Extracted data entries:
——————
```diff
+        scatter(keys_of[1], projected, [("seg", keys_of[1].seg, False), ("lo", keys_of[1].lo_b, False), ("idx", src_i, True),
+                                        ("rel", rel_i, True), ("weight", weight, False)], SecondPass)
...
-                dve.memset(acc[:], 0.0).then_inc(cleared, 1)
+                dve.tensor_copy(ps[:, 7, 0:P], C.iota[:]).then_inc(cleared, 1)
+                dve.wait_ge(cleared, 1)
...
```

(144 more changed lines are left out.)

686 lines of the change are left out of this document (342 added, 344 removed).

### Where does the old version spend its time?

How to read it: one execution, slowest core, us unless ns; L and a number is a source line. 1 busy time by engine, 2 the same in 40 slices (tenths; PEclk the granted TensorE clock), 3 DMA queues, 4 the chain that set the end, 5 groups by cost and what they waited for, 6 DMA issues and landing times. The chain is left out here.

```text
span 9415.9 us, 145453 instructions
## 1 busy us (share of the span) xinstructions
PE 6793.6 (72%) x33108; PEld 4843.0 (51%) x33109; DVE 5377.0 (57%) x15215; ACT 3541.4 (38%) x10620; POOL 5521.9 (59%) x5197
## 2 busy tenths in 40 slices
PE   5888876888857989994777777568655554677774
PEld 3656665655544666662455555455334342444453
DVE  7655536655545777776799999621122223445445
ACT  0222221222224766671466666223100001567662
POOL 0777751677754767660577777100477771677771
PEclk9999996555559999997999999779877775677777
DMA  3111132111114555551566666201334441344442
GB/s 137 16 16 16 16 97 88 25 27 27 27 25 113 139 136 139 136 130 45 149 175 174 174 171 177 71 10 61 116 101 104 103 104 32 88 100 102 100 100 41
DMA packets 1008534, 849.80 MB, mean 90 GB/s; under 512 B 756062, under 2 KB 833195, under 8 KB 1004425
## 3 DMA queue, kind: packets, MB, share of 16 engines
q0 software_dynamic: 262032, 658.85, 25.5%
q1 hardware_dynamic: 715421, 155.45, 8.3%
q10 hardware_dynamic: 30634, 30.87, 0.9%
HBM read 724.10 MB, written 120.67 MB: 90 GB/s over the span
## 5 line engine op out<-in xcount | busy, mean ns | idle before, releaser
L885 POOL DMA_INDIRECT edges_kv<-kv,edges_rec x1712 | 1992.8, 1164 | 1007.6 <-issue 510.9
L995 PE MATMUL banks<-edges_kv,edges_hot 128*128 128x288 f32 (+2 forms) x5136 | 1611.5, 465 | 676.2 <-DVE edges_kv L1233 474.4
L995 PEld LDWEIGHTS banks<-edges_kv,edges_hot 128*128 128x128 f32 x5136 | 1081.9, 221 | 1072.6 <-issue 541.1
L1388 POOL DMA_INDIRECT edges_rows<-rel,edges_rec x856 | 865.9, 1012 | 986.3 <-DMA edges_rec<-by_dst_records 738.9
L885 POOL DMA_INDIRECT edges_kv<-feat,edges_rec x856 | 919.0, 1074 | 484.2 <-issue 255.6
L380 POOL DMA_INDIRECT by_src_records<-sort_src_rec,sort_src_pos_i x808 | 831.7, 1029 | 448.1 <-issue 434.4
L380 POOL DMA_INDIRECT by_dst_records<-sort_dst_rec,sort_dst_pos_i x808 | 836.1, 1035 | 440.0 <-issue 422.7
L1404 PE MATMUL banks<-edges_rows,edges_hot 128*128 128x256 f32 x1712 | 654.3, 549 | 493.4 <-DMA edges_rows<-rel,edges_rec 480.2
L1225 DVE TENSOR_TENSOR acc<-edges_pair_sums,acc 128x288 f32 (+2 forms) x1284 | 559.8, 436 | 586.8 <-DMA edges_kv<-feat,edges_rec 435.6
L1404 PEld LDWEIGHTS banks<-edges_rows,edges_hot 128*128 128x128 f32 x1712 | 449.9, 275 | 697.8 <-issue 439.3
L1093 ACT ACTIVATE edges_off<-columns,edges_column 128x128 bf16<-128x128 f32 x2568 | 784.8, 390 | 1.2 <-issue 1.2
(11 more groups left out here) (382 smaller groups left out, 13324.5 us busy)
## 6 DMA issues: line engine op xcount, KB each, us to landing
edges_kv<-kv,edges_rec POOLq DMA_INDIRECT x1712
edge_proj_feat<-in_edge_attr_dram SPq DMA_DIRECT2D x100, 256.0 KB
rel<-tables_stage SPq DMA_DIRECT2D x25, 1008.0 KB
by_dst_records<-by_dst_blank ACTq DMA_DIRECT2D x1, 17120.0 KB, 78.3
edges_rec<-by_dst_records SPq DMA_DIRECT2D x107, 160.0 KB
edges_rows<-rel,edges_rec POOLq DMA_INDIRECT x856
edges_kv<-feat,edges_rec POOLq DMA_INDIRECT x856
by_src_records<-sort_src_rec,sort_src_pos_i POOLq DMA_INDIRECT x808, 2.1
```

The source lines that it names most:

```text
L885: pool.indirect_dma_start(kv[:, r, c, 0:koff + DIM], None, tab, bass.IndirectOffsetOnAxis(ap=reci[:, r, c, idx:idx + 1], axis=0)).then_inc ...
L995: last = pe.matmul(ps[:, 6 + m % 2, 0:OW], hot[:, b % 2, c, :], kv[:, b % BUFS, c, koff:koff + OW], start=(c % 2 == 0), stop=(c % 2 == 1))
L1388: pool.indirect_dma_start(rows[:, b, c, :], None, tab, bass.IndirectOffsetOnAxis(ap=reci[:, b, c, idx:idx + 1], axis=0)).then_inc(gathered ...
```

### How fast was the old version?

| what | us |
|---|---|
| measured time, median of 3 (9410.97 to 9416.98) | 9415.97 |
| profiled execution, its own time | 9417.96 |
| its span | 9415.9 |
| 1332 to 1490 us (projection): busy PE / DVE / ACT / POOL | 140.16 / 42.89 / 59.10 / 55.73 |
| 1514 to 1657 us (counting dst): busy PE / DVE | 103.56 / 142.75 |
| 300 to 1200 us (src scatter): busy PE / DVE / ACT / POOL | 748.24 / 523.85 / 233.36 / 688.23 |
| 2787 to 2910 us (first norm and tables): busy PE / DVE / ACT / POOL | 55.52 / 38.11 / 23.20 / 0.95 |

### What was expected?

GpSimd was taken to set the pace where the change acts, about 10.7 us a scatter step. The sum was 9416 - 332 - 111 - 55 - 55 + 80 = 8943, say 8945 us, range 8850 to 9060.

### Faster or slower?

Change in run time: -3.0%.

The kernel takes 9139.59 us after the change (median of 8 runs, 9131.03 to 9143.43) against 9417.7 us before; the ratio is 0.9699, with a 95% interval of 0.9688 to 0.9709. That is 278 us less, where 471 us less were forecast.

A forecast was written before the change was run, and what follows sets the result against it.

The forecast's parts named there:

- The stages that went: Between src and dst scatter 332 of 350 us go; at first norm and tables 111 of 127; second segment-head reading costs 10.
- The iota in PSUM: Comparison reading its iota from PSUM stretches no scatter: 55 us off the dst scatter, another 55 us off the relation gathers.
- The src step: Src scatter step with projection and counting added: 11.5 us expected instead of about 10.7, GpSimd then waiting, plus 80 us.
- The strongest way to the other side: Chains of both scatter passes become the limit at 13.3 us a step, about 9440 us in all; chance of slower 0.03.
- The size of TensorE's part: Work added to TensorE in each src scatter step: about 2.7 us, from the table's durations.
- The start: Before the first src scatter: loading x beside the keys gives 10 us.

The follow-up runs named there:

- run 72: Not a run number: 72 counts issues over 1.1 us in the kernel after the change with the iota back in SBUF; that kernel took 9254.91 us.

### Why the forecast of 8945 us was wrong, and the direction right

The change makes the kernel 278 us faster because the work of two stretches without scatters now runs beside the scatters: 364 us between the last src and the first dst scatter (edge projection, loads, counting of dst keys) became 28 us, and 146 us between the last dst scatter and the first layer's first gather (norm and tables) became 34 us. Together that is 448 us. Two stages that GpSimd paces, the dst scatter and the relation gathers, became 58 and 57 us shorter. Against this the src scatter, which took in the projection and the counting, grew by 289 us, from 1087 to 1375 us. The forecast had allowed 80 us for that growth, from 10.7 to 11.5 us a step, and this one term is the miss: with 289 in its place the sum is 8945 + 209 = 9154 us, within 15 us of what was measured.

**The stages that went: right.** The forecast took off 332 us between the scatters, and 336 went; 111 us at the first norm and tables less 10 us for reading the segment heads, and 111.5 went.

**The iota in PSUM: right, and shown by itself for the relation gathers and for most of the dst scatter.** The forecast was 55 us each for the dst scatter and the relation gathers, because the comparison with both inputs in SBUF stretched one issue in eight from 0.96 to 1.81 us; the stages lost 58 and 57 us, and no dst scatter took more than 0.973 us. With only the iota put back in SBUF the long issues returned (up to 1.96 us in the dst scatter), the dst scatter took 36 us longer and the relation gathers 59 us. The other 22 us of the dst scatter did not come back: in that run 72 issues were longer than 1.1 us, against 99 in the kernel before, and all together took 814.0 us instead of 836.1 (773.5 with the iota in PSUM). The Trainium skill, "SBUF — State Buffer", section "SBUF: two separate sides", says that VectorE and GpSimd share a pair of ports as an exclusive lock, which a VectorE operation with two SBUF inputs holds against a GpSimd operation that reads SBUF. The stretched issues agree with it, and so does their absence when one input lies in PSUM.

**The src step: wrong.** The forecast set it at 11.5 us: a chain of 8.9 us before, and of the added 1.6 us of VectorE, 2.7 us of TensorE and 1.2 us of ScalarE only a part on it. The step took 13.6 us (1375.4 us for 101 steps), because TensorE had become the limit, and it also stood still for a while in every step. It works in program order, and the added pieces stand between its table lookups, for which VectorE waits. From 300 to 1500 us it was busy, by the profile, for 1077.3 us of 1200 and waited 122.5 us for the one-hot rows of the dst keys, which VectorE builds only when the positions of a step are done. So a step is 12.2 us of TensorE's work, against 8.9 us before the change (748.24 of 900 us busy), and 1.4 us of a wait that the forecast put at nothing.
——————
WHAT YOU WILL DO -> Using only the entries above, output the line with "The source lines", the line with "- The stages", and all lines between them, exactly as they stand.

THE COMPLETED TASK ->
The source lines that it names most:

```text
L885: pool.indirect_dma_start(kv[:, r, c, 0:koff + DIM], None, tab, bass.IndirectOffsetOnAxis(ap=reci[:, r, c, idx:idx + 1], axis=0)).then_inc ...
L995: last = pe.matmul(ps[:, 6 + m % 2, 0:OW], hot[:, b % 2, c, :], kv[:, b % BUFS, c, koff:koff + OW], start=(c % 2 == 0), stop=(c % 2 == 1))
L1388: pool.indirect_dma_start(rows[:, b, c, :], None, tab, bass.IndirectOffsetOnAxis(ap=reci[:, b, c, idx:idx + 1], axis=0)).then_inc(gathered ...
```

### How fast was the old version?

| what | us |
|---|---|
| measured time, median of 3 (9410.97 to 9416.98) | 9415.97 |
| profiled execution, its own time | 9417.96 |
| its span | 9415.9 |
| 1332 to 1490 us (projection): busy PE / DVE / ACT / POOL | 140.16 / 42.89 / 59.10 / 55.73 |
| 1514 to 1657 us (counting dst): busy PE / DVE | 103.56 / 142.75 |
| 300 to 1200 us (src scatter): busy PE / DVE / ACT / POOL | 748.24 / 523.85 / 233.36 / 688.23 |
| 2787 to 2910 us (first norm and tables): busy PE / DVE / ACT / POOL | 55.52 / 38.11 / 23.20 / 0.95 |

### What was expected?

GpSimd was taken to set the pace where the change acts, about 10.7 us a scatter step. The sum was 9416 - 332 - 111 - 55 - 55 + 80 = 8943, say 8945 us, range 8850 to 9060.

### Faster or slower?

Change in run time: -3.0%.

The kernel takes 9139.59 us after the change (median of 8 runs, 9131.03 to 9143.43) against 9417.7 us before; the ratio is 0.9699, with a 95% interval of 0.9688 to 0.9709. That is 278 us less, where 471 us less were forecast.

A forecast was written before the change was run, and what follows sets the result against it.

The forecast's parts named there:

- The stages that went: Between src and dst scatter 332 of 350 us go; at first norm and tables 111 of 127; second segment-head reading costs 10.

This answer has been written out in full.